Observation of short-term efficacy of bronchial arterial chemoembolization combined with anlotinib for treatment of advanced non-small cell lung cancer
10.3760/cma.j.cn115355-20210521-00223
- VernacularTitle:支气管动脉化疗栓塞联合安罗替尼治疗晚期非小细胞肺癌近期效果观察
- Author:
Wenhui WANG
1
;
Xuhua DUAN
;
Hao LI
;
Manzhou WANG
;
Fangzheng LI
;
Pengfei CHEN
;
Wenze XU
;
Jianzhuang REN
;
Xinwei HAN
Author Information
1. 郑州大学第一附属医院介入科,郑州 450052
- Keywords:
Carcinoma, non-small cell lung;
Bronchial arteies;
Chemoembolization, therapeutic;
Anlotinib;
Treatment outcome
- From:
Cancer Research and Clinic
2021;33(12):908-912
- CountryChina
- Language:Chinese
-
Abstract:
Objective:To observe the short-term efficacy and safety of bronchial arterial chemoembolization (BACE) combined with anlotinib for treatment of advanced non-small cell lung cancer (NSCLC).Methods:The clinical data of 14 patients with advanced NSCLC in the First Affiliated Hospital of Zhengzhou University from June 2018 to March 2019 were retrospectively analyzed. The short-term efficacy and adverse reactions of BACE combined with anlotinib hydrochloride were evaluated.Results:All patients successfully received BACE treatment twice. The median follow-up time was 19 months (8-26 months). The objective response rate (ORR) of patients at 1, 3 and 6 months after the first treatment was 100.0% (14/14), 71.4% (10/14) and 57.1% (8/14), and the disease control rate (DCR) was 100.0% (14/14), 92.8% (13/14) and 78.6% (11/14), respectively. The median progression-free survival (PFS) time was 9.5 months (95% CI 9.0-17.3 months), and the 6-month and 12-month PFS rates were 78.6% and 28.6%, respectively.
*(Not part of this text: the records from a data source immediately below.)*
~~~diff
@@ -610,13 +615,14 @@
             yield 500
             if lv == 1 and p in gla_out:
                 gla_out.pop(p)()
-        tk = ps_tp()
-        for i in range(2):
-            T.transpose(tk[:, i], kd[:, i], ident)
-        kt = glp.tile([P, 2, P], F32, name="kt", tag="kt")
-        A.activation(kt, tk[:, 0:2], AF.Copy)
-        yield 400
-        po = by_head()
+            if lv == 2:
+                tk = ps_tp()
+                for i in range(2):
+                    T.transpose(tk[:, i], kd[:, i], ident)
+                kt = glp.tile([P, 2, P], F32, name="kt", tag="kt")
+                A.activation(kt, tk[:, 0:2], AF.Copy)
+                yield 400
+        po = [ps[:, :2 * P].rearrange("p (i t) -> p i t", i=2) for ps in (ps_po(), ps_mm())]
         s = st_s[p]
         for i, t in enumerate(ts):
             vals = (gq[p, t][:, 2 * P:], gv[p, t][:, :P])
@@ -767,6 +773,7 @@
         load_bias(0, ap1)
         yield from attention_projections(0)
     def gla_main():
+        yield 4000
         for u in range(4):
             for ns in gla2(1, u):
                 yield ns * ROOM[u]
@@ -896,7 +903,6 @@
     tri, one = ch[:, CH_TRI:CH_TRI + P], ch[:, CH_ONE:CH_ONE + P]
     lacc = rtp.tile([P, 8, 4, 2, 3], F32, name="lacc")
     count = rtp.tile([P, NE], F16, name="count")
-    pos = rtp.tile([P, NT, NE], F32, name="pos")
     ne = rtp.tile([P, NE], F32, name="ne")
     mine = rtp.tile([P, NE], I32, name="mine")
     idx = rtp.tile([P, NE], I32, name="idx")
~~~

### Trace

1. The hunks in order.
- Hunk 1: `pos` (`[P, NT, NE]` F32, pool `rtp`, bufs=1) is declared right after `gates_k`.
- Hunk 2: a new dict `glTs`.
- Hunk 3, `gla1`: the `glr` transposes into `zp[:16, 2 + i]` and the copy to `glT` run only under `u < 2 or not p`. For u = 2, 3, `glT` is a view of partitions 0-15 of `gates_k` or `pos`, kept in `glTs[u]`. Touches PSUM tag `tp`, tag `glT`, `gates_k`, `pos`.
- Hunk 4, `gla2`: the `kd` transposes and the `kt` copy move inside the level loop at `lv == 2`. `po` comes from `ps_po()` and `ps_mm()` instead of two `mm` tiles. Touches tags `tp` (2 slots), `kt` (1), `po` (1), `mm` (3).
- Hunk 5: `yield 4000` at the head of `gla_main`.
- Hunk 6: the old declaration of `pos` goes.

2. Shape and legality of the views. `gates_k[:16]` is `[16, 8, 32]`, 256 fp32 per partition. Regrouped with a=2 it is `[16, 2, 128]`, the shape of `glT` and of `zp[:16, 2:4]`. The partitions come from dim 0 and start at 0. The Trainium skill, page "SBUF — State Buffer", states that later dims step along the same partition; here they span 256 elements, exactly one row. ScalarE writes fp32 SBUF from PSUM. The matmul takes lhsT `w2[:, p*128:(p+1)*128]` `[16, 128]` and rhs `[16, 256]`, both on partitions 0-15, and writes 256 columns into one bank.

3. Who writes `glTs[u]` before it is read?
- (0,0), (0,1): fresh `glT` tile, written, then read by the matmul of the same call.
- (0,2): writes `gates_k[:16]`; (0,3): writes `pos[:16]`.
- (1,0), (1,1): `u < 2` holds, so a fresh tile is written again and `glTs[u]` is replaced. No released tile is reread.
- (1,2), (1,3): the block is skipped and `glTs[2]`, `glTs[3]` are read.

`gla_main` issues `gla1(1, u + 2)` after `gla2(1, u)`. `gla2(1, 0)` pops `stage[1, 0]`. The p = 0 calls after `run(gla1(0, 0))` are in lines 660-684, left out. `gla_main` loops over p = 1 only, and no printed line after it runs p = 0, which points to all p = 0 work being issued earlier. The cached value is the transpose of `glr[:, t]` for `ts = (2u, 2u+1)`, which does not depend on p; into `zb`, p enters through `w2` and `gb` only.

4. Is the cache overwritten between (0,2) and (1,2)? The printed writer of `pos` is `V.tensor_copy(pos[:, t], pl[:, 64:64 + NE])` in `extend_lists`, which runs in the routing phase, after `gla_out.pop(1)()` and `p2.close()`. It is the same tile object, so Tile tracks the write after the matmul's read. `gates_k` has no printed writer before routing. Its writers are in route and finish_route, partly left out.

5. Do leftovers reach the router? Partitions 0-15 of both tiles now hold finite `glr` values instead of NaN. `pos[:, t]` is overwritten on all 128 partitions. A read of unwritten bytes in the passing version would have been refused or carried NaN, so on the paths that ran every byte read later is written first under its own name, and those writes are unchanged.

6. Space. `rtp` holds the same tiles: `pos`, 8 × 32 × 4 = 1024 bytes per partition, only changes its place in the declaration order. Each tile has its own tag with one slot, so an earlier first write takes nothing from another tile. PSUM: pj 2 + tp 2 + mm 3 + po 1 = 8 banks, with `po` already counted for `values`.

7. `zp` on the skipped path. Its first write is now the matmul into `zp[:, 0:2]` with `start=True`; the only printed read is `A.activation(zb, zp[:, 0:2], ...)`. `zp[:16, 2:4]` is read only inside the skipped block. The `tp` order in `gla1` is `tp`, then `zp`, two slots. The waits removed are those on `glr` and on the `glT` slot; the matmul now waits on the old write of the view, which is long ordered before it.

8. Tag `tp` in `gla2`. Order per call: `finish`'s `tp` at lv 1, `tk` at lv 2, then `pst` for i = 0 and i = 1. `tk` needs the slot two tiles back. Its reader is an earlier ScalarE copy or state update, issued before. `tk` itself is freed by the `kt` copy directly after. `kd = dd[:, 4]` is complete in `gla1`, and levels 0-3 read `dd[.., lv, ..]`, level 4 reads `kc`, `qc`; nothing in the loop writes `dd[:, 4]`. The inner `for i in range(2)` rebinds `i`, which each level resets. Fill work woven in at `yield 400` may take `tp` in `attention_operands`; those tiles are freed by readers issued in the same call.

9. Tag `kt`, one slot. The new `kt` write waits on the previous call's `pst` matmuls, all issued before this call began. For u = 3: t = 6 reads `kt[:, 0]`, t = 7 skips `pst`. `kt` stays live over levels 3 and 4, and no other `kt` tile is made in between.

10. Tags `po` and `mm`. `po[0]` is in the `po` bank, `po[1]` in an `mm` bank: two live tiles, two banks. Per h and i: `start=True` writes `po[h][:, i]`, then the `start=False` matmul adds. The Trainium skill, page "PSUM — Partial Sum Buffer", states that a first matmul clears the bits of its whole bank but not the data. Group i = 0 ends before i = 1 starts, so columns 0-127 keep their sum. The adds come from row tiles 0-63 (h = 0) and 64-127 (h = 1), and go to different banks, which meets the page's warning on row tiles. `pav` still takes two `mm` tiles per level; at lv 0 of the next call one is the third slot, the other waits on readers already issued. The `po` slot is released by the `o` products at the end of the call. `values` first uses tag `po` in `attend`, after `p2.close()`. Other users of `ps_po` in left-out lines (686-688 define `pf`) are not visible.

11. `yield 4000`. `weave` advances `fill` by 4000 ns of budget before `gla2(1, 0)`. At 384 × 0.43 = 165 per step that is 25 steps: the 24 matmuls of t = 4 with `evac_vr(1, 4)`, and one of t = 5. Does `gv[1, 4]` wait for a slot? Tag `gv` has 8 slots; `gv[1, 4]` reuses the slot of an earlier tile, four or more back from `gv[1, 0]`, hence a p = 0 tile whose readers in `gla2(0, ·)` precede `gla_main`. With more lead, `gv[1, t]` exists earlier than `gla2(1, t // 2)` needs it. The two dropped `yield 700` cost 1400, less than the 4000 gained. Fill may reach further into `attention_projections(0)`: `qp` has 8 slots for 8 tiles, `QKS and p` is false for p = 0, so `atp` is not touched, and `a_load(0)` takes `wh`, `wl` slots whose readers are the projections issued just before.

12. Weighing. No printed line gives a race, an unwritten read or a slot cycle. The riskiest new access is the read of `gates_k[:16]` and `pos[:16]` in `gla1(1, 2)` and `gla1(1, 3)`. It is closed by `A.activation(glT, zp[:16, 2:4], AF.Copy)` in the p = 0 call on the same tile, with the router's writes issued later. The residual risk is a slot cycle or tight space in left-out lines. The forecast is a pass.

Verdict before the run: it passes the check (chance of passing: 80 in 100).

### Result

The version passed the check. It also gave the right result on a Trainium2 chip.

The median overall survival (OS) time was 19.0 months (95% CI 18.4-23.1 months), and the 6-month and 12-month OS rates were 100.0% and 85.7%, respectively. Anlotinib hydrochloride-related adverse reactions included hand-foot syndrome [42.9% (6/14)], fatigue [35.7% (5/14)], hypertension [35.7% (5/14)], oral mucositis [28.6% (4/14)], hemoptysis [28.6% (4/14)], elevated aminotransferases [21.4% (3/14)] and diarrhea [14.3% (2/14)]. There were no grade ≥3 adverse reactions. Conclusion:BACE combined with anlotinib is safe and effective for treatment of advanced NSCLC, and the short-term clinical efficacy is satisfactory.